Antibiotic resistance could be the biggest health crisis of this century

University of Tartu (UT) researchers recently wrapped up a three-year study on the use of antibiotics and antibiotic resistance in human and veterinary medicine, as well as the spread of antibiotic residues in the environment. The day when medicine no longer finds enough help from antibiotics may be just around the corner, says professor Tanel Tenson in an interview.

This interview was originally conducted in Estonian for the Universitas Tartuensis magazine, and has been lightly edited for clarity.

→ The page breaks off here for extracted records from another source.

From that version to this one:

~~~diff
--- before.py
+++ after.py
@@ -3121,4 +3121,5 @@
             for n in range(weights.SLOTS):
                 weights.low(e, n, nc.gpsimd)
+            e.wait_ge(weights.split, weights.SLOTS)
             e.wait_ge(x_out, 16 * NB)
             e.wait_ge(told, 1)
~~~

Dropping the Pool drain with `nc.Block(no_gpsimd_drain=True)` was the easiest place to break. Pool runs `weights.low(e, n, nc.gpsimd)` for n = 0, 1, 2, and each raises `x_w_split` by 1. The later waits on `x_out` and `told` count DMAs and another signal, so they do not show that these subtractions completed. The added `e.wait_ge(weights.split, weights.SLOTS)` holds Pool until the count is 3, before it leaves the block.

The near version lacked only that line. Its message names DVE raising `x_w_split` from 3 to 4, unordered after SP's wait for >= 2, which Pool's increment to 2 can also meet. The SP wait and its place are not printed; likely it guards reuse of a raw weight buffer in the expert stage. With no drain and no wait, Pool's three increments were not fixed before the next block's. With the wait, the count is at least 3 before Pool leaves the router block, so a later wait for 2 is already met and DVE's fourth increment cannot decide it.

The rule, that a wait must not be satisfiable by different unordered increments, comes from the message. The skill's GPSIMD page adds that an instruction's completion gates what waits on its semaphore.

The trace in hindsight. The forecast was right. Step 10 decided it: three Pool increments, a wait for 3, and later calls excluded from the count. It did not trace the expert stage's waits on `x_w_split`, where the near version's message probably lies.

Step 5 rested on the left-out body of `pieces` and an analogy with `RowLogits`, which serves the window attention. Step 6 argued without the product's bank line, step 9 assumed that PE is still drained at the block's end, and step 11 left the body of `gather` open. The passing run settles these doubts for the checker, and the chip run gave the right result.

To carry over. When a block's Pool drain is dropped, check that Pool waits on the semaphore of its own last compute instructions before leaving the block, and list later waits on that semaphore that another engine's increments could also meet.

This summer saw the completion of a significant three-year research study entitled “Routes for development and spread of antibiotic resistance and resistance containment measures”, led by UT professor of technology of antimicrobial compounds, Tanel Tenson. He says that although bacterial antibiotic resistance in Estonia is lower than the EU average, it is still a cause for concern.

Professor Tanel Tenson; photo by Andres Tennus.

In human medicine, doctors are very careful not to overprescribe antibiotics.

For the most part, this is the case, but there are shortcomings. Similarly, if antibiotics are used in livestock farming, their harmful effects will reach humans decades later. It is a long process.

Why are cattle and chickens fed antibiotics?

First of all, to treat them, just like in humans. Unfortunately, we suspect it is also sometimes used to prevent disease, even though it is officially banned. 

The chickens are cramped in small cages, and they all get some antibiotics?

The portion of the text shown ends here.